Według YouGov około 60% dorosłych w USA uważa, że jest to święto przeznaczone zarówno dla związków romantycznych, jak i platonicznych. Pokolenie Z (Gen Z) znacznie częściej niż Millenialsi deklaruje, że będzie świętować walentynki z przyjaciółmi i rodziną. Millenialsi zaś pozostają wierni tradycji – większość z nich 14 lutego skoncentruje się na swojej drugiej połówce.
Mimo różnic w podejściu do tego święta – oba pokolenia zgadzają się, że jest to dzień, w którym można okazać miłość i uznanie dla czegoś więcej niż tylko romantycznych związków. To bardzo ważne informacje dla marketerów!

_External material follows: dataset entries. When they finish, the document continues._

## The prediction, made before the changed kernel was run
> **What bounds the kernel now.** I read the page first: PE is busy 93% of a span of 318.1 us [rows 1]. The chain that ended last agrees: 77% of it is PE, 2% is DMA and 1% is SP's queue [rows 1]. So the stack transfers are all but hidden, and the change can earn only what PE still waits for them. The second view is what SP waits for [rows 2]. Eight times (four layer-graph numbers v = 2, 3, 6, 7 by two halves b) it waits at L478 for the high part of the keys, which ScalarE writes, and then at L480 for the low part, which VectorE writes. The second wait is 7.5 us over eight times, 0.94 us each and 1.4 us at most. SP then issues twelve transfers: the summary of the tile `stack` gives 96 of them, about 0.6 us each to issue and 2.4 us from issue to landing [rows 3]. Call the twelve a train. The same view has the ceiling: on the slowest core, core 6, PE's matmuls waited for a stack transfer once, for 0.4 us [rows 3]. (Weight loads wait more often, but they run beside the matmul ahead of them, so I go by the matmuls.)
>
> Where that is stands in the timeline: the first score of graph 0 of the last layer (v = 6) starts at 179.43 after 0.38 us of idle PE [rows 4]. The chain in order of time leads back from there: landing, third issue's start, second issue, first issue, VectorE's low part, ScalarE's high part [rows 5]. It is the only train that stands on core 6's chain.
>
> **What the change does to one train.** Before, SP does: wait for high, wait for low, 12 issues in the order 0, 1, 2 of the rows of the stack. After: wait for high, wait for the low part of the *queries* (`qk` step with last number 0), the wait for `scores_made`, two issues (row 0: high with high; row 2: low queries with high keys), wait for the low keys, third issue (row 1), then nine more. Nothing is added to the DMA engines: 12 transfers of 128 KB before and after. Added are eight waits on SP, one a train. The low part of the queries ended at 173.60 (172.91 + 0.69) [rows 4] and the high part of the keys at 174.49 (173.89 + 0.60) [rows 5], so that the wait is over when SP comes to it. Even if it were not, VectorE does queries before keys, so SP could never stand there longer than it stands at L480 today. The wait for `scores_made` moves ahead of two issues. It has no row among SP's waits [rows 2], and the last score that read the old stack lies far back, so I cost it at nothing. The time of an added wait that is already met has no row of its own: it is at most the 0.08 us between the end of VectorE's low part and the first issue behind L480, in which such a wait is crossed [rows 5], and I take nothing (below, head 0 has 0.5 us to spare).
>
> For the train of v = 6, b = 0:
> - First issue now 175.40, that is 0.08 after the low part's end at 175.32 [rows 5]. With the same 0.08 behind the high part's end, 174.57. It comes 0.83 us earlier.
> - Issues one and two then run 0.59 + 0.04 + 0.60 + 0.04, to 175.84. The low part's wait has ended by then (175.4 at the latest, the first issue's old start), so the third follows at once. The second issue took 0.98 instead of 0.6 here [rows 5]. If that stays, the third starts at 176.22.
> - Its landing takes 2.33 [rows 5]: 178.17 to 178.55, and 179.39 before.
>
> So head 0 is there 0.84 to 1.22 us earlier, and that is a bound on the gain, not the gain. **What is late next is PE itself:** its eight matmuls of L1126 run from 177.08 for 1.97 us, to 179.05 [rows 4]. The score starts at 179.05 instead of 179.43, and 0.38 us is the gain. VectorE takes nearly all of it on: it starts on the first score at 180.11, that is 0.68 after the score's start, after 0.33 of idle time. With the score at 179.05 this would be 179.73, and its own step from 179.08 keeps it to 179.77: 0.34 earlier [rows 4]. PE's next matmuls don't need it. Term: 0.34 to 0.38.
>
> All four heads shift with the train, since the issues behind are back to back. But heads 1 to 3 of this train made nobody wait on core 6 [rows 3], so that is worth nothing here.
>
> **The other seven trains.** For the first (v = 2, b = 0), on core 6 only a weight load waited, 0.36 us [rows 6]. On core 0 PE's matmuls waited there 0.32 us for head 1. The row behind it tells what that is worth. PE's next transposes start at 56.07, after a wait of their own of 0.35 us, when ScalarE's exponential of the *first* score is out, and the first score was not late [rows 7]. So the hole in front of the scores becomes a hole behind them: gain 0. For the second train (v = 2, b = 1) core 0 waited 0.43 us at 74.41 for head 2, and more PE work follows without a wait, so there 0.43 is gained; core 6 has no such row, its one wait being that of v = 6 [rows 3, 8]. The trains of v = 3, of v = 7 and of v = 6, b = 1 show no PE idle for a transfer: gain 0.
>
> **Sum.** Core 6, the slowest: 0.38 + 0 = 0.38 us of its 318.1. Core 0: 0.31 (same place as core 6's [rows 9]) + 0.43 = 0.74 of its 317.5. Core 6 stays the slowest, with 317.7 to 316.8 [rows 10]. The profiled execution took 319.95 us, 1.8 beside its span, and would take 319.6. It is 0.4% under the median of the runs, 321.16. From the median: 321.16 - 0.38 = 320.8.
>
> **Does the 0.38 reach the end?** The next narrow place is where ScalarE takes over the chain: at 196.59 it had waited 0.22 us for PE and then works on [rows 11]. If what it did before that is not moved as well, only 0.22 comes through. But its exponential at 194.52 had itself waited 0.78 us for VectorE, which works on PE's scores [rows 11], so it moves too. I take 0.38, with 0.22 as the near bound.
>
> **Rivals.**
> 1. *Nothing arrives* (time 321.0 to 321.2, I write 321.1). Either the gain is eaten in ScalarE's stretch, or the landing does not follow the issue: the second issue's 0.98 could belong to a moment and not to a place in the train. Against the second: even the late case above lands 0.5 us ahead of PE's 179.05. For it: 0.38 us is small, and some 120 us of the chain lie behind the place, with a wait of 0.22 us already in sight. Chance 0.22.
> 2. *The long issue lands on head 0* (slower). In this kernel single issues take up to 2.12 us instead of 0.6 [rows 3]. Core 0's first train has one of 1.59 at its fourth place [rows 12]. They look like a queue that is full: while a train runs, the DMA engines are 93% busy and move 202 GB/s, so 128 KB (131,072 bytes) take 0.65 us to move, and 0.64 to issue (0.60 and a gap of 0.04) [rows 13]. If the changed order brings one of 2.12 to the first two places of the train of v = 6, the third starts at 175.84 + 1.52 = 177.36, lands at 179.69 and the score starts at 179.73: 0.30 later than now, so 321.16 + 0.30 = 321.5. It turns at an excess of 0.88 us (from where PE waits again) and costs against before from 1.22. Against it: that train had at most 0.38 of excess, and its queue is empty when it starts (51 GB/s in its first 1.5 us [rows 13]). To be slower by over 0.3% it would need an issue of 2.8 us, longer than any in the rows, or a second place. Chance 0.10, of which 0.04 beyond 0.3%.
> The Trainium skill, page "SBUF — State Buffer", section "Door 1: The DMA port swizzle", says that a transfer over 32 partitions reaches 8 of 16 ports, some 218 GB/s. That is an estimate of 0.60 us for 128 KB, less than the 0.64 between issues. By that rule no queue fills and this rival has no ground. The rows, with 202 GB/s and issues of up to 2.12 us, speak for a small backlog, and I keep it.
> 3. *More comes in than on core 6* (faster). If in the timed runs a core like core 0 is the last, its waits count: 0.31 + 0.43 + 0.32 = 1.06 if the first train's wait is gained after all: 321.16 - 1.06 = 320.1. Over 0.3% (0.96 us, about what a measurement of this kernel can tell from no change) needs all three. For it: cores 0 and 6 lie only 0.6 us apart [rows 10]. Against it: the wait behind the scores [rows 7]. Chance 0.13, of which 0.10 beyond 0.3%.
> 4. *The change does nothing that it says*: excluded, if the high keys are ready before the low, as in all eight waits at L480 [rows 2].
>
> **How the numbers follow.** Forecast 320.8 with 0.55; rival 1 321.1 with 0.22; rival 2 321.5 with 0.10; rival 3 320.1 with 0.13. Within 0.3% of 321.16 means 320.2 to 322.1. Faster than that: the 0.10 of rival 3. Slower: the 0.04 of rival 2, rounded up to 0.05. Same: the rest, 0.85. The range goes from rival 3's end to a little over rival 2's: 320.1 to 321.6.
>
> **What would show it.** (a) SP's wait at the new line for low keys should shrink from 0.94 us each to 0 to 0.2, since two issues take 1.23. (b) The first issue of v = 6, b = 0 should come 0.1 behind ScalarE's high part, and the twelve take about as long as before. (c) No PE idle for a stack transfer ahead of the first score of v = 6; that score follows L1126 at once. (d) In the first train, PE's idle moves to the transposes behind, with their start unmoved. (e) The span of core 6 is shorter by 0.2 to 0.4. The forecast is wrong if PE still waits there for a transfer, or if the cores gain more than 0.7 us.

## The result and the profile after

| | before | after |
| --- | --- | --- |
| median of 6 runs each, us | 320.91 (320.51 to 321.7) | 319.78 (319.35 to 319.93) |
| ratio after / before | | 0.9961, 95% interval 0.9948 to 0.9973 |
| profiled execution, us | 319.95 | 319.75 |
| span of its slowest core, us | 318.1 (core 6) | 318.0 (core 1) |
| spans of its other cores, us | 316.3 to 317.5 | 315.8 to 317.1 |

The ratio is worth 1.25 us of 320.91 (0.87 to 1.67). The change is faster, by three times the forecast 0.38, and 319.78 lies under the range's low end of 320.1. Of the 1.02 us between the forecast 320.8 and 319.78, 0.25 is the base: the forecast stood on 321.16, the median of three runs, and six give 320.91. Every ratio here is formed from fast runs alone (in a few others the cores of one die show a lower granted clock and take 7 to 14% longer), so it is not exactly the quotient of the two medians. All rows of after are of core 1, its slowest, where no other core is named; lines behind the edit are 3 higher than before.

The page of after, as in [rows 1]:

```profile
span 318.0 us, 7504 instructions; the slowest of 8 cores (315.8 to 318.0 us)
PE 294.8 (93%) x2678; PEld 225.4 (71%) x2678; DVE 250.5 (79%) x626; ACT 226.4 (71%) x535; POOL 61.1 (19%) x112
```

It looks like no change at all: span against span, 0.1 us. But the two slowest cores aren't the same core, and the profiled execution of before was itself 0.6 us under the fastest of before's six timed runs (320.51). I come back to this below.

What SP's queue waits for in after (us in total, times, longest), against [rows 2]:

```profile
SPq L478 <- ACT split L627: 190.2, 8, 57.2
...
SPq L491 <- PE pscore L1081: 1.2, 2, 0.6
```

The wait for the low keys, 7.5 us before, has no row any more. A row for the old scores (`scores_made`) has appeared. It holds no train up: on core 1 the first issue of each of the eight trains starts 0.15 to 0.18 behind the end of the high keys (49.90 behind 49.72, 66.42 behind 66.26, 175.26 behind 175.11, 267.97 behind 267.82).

źródło: Ypulse Survey Data
Podsumowując – żyjemy w czasach, gdy trzeba być na bieżąco i nie można podążać tylko utartymi schematami. Pokolenie Z, jak i jeszcze młodsze pokolenia odchodzą od stereotypowego podejścia do dnia zakochanych. Jeśli zależy Ci na dotarciu do tej grupy docelowej – koniecznie musisz zmienić ton komunikacji walentynkowej. Według badania “Valentine’s Day Survey” 58% osób z Pokolenia Z zgodnie twierdzi, że “przyjaźń jest ważniejsza niż relacje romantyczne”. Zatem przyjaźń może być dla Ciebie drogowskazem przy planowaniu komunikacji. Jeśli Twoją grupą docelową są Millenialsi – masz mniejszy orzech do zgryzienia. Oni nadal pozostają oldschoolowi (wiem, bo sama nim jestem)!
P.S. Mała ściąga:
*grafika pochodzi z 2019 roku – Snapchat został wyparty przez TikToka 🤷♀️
źródło: https://mobirank.pl/2019/04/14/jaka-jest-roznica-miedzy-pokoleniem-z-a-millenialsami/
*[ciąg dalszy ciekawostki]
Według tradycji chrześcijańskiej św. Walentyny był biskupem, który przeprowadzał tajne ceremonie małżeńskie dla żołnierzy i ich partnerek, sprzeciwiając się decyzji cesarza Klaudiusza II, który zakazał małżeństw młodym mężczyznom, aby całkowicie skupili się na walce. Zakaz małżeństwa był wielkim szokiem dla Rzymian, ale nie odważyli się sprzeciwić potężnemu cesarzowi. Biskup Walenty widział, że młodzi zakochani są zrozpaczeni, że nie mogą połączyć się w małżeństwie, dlatego postanowił w tajemnicy udzielać im ślubów. Niestety nie mogło to pozostać w ukryciu zbyt długo. Cesarz Klaudiusz dowiedział się o tym i kazał stracić Walentego 14 lutego 270 r. W taki sposób 14 luty stał się Dniem Zakochanych, a święty Walenty stał się jego patronem. Jednak dopiero w XIV wieku święto św. Walentego zaczęto definitywnie kojarzyć z miłością, dzięki poematowi „Ptasi Sejm” Geoffreya Chaucera, pochodzącego z 1382 roku. Według znajdującej się w utworze aluzji, w dzień świętego Walentego ptaki dobierały się w pary, co stało się symbolem zakochanych. W XVIII wieku w Anglii popularne stało się wręczanie ukochanym upominków i prezentów walentynkowych oraz ręcznie wykonanych kartek na walentynki, co później rozprzestrzeniło się na amerykańskie kolonie, jednak dopiero w latach 40. XIX w. zaczęto produkować komercyjnie kartki walentynkowe w Stanach Zjednoczonych.